Maybe it is related to the puppet 7 upgrade in some way?

Although the timing could suggest this is caused by puppet 7 i would suggest caution for the following reasons:

  • ~50% of servers are no running puppet7
  • As the migration is active we can't be sure theses servers where running puppet7 when the the timeouts happened
  • most importantly: this script calls raid.rb directly as such puppet is not involved. the only library used is facter (and even then only very limited amount) which has not been upgraded as part of the puppet migration

My feeling is we have still to tacked down the original issue

From the logs, the symptoms have not reappeared since Nov. 23rd (excluding moss-be, it has other problems).

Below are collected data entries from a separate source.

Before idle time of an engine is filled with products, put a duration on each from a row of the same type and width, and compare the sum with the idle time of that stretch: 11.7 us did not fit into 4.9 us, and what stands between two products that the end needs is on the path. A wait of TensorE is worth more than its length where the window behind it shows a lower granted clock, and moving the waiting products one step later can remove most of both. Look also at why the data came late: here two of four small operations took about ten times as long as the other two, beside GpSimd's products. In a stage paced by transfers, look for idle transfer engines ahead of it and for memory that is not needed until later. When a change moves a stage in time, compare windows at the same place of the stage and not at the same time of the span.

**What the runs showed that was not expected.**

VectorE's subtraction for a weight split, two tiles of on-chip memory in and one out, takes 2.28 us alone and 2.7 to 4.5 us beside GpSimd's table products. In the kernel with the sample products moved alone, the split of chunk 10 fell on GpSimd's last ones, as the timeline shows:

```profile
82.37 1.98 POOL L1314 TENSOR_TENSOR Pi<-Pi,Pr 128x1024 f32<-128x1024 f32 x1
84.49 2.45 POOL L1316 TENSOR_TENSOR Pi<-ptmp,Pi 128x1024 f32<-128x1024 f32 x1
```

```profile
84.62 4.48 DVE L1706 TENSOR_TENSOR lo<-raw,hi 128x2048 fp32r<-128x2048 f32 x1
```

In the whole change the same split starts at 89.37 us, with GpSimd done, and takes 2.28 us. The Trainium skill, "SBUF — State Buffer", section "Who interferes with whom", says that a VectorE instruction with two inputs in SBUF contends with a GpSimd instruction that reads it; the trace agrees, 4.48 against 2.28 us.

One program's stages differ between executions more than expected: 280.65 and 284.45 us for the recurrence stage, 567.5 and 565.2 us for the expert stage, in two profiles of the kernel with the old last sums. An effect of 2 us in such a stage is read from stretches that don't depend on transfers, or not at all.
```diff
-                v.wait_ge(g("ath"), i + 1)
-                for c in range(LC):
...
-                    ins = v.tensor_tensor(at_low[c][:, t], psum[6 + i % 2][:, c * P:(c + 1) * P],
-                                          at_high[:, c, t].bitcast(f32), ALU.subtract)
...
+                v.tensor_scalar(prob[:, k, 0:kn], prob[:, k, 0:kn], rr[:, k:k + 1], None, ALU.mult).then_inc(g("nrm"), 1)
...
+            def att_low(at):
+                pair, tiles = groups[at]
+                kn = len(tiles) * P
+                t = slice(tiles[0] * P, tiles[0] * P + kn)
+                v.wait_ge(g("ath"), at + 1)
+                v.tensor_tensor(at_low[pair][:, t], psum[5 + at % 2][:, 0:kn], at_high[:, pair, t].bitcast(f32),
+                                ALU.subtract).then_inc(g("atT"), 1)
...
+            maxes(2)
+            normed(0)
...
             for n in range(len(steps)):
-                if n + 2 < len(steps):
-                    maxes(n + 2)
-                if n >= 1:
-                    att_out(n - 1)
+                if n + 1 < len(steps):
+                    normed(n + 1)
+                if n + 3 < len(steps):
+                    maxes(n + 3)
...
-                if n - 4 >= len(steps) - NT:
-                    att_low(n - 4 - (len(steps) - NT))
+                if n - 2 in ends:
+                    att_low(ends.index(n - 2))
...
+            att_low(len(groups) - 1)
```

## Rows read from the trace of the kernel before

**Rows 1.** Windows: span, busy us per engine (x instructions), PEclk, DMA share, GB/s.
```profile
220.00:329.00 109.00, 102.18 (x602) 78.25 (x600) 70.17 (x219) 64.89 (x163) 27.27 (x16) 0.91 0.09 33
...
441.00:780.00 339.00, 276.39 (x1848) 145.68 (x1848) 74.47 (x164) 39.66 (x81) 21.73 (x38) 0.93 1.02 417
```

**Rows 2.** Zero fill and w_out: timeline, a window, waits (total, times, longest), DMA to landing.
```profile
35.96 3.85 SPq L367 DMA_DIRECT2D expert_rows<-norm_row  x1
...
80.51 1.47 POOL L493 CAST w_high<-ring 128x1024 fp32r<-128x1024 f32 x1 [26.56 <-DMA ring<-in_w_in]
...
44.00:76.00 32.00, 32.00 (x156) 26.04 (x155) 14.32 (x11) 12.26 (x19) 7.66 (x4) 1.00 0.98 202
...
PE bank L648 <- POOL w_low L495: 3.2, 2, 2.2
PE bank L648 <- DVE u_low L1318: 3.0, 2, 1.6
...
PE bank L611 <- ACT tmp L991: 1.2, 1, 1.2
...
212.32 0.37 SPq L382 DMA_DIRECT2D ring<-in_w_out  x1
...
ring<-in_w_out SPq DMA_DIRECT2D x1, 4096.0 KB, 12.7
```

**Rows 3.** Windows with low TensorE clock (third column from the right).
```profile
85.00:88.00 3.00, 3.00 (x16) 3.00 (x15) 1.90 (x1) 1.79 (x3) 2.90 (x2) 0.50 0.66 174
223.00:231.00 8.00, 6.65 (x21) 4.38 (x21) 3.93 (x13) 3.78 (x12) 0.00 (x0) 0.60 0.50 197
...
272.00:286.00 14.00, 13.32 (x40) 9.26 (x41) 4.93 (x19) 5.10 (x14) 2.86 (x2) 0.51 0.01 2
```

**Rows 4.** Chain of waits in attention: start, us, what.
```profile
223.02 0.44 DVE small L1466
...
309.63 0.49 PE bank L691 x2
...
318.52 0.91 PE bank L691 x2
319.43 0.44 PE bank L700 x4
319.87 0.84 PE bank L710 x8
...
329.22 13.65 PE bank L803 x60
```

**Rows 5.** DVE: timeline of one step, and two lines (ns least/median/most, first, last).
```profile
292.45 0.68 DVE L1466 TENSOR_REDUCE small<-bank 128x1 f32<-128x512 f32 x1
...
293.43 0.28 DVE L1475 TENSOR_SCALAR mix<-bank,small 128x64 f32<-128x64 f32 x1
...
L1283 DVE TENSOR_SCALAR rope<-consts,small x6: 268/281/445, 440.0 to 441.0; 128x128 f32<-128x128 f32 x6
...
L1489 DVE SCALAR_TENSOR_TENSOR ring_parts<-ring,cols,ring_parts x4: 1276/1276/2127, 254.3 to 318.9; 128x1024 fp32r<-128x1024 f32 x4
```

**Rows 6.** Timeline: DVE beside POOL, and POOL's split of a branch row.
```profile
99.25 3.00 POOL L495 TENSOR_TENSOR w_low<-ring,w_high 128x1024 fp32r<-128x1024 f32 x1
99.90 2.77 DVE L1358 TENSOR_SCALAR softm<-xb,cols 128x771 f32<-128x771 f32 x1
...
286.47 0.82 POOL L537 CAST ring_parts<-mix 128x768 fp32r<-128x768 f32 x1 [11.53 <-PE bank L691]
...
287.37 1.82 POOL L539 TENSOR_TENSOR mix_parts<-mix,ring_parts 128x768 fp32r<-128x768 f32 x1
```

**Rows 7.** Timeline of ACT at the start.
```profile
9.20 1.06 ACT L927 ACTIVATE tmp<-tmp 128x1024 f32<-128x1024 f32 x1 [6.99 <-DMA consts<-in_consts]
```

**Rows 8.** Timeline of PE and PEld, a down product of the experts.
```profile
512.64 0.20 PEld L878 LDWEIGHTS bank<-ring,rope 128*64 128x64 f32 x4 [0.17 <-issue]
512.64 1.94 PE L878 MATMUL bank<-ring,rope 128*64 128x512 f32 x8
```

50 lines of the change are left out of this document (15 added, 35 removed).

Thank you for the report! We will investigate again if the issue reappears.

From the logs, the symptoms have not reappeared since Nov. 23rd (excluding moss-be, it has other problems).

Thank you for the report! We will investigate again if the issue reappears.

Confirmed, this should have been resolved when we enabled server-side caching on the puppetserver (Puppet 7) hosts, which helped reduce load by quiet a bit.